Through Teo, Aglaia, and Vasso—who in turn introduce us to their parents—we gain firsthand, personal insight into what it meant, and still means, to grow up marked by a sense of estrangement, the pressure to preserve their roots, and the ease with which they embraced a way of life that was the first they ever knew. Both cultures interact within them, and in Teo’s case, we see that they are not a duality or a contrast, but rather a fusion—an added layer of identity that blends with other influences shaping his personality, without exclusion or conflict. Thinking in one language or the other interchangeably, living a reality where no choice has to be made, is the miracle of interculturality. However, this can sometimes clash with previous generations, who demand loyalty and permanence, seeking to uphold traditions or maintain physical ties to a homeland through the choice of where to live.
The different testimonies of the three protagonists offer distinct perspectives, shaped by their experiences and how they interpret them, despite sharing a common foundation. Vasso is torn between two countries, always longing for the one she is not in; Aglaia returns to Greece and her family environment; while Teo considers himself a citizen of the world.
In the Newcomers Competition section, Thanassis Vassiliou’s first feature film, written with Christos Chryssopoulos, entitled Lo (a Greek dialect expression for asking for silence), was highlighted. This film also relates a personal experience linked to the recent history of Greece. In the film, we follow the director and narrator, who returns from France to Athens, two years after the death of his mother, to accept or reject a burdensome inheritance, dismantle the family home and confront his family ghosts. The empty apartment where he spent his childhood, still inhabited by his mother’s library, whose books are filled with handwritten notes and advice, provokes a torrent of feelings and inner conflicts, which ultimately turn out to be rooted in a collective drama, the Dictatorship of the Colonels that lasted from 1967 to 1974.
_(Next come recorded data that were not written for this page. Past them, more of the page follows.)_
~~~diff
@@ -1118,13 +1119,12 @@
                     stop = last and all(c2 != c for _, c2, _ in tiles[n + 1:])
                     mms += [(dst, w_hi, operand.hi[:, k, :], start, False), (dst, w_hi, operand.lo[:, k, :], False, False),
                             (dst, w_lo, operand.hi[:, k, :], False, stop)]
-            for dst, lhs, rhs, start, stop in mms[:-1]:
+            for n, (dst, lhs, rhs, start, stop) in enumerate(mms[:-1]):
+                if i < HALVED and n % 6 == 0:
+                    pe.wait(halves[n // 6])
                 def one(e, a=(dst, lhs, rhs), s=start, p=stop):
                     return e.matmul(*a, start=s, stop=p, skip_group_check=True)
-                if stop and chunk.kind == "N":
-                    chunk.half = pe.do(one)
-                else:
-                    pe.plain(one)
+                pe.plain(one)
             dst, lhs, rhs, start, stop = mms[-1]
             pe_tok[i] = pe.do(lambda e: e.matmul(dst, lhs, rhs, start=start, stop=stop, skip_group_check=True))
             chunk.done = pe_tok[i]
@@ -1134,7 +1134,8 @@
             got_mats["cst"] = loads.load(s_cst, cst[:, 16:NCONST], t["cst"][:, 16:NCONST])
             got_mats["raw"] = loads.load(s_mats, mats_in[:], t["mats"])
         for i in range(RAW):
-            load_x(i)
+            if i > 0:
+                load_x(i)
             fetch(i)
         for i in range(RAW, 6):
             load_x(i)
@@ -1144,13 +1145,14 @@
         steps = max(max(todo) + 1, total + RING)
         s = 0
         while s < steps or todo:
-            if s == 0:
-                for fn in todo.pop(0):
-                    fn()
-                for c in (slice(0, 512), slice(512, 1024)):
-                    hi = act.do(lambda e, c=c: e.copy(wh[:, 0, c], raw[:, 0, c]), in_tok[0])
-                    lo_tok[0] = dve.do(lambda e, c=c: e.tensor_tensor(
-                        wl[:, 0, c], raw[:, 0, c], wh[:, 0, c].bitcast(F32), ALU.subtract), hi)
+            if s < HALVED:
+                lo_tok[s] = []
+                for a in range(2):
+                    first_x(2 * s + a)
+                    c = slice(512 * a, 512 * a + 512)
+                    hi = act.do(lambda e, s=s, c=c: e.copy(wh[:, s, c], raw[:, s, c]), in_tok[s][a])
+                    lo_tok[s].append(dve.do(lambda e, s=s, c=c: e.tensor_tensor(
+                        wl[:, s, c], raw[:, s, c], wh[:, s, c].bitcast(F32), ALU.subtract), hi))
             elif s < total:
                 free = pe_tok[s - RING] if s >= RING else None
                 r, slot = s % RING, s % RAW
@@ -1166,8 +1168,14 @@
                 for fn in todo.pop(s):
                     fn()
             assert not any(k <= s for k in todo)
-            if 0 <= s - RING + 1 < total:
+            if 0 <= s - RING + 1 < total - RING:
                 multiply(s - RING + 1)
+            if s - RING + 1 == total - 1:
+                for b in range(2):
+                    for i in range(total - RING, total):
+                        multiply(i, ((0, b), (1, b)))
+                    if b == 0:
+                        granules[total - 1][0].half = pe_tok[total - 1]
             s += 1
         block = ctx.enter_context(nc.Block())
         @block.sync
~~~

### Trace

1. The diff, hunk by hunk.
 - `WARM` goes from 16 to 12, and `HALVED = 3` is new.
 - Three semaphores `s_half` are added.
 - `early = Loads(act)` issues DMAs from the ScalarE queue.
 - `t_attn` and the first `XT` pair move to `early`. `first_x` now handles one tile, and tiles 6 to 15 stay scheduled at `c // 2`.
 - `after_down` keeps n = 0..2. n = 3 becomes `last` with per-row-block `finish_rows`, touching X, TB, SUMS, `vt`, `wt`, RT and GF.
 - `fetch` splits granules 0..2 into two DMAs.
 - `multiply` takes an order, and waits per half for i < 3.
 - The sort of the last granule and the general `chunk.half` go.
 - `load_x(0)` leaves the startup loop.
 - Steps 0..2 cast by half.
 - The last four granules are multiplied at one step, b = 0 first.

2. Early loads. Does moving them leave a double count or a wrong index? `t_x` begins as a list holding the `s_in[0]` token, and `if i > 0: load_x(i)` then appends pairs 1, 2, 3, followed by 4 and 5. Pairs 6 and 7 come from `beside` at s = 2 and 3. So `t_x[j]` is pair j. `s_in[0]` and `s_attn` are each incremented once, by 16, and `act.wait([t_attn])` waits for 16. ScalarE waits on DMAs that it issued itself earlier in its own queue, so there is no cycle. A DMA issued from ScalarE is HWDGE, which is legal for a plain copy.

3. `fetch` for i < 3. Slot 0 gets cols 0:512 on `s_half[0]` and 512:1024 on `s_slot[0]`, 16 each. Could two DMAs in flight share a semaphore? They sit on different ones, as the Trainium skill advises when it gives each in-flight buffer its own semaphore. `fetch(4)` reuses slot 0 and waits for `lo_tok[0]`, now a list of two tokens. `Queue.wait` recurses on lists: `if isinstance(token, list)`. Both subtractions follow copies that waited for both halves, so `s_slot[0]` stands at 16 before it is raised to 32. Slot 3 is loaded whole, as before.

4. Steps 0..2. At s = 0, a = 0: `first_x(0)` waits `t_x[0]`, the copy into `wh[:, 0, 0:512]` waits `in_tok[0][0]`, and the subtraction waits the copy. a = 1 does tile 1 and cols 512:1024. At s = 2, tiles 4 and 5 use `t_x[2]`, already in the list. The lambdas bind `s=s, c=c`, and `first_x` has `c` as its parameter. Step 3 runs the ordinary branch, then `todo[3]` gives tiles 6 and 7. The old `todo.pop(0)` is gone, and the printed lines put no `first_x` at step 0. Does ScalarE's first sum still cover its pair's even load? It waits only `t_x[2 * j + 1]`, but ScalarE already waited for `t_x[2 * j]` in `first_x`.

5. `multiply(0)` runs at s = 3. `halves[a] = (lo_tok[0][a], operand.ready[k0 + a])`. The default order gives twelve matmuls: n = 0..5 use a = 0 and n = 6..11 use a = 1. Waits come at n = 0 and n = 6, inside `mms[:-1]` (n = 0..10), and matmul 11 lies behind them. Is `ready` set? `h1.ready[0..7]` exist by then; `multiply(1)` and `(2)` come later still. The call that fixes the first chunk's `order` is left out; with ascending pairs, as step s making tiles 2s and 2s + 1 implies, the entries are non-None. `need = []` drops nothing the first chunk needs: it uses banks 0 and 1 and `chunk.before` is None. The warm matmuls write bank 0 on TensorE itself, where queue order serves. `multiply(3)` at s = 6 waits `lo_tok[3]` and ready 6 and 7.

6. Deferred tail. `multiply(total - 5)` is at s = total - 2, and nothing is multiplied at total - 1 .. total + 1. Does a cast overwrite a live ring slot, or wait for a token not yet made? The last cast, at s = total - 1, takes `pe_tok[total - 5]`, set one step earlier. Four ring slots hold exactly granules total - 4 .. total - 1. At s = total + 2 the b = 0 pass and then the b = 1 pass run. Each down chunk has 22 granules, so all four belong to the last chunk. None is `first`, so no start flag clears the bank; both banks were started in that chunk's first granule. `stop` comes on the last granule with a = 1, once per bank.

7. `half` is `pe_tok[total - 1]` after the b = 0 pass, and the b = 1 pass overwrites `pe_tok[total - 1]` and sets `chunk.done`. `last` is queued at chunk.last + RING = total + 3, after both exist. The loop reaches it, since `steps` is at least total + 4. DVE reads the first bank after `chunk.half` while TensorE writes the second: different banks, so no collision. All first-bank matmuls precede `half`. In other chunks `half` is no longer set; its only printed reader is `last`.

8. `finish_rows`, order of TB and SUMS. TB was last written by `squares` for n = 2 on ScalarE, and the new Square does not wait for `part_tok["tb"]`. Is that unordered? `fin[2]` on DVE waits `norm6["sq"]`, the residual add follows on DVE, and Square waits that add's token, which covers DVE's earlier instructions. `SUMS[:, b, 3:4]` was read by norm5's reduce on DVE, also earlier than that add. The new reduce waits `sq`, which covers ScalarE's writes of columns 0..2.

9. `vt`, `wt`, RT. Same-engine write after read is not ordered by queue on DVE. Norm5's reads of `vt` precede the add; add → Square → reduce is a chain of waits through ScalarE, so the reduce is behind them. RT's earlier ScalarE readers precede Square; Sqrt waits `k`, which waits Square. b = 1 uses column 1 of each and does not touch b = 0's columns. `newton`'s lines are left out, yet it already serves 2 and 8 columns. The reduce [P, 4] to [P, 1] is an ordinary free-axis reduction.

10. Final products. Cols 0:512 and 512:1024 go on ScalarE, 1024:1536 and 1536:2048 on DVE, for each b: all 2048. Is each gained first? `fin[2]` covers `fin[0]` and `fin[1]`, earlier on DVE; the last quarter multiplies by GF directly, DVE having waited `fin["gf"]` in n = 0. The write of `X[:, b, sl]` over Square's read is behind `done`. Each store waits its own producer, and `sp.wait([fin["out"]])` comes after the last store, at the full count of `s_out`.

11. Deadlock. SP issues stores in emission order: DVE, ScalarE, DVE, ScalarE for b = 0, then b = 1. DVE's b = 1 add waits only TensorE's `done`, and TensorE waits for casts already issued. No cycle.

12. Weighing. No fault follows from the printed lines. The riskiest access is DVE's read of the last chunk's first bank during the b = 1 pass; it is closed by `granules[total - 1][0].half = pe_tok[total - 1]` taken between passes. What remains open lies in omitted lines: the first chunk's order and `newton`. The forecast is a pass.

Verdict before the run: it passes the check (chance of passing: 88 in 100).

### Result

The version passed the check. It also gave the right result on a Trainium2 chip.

Lo, which participated in the Thessaloniki Pitching Forum 2023, AGORA Docs in Progress 2024, is also an attempt to unravel a mystery, the suspicion that the protagonist’s father belonged to the political police in the darkest years of contemporary Greek history. Starting from the discovery of A Man by Oriana Fallaci in the family library and tracing the story of the poet imprisoned and tortured for years, Alekos Panagoulis, Thanassis questions the figure of a father who in his childhood left him behind to form a new family, and with whom he has never achieved the desired closeness. The need to reveal the truth of a past shrouded in silence is now imperative for him and turns out to be the perfect moment to heal wounds and make internal peace with an unresolved filial conflict.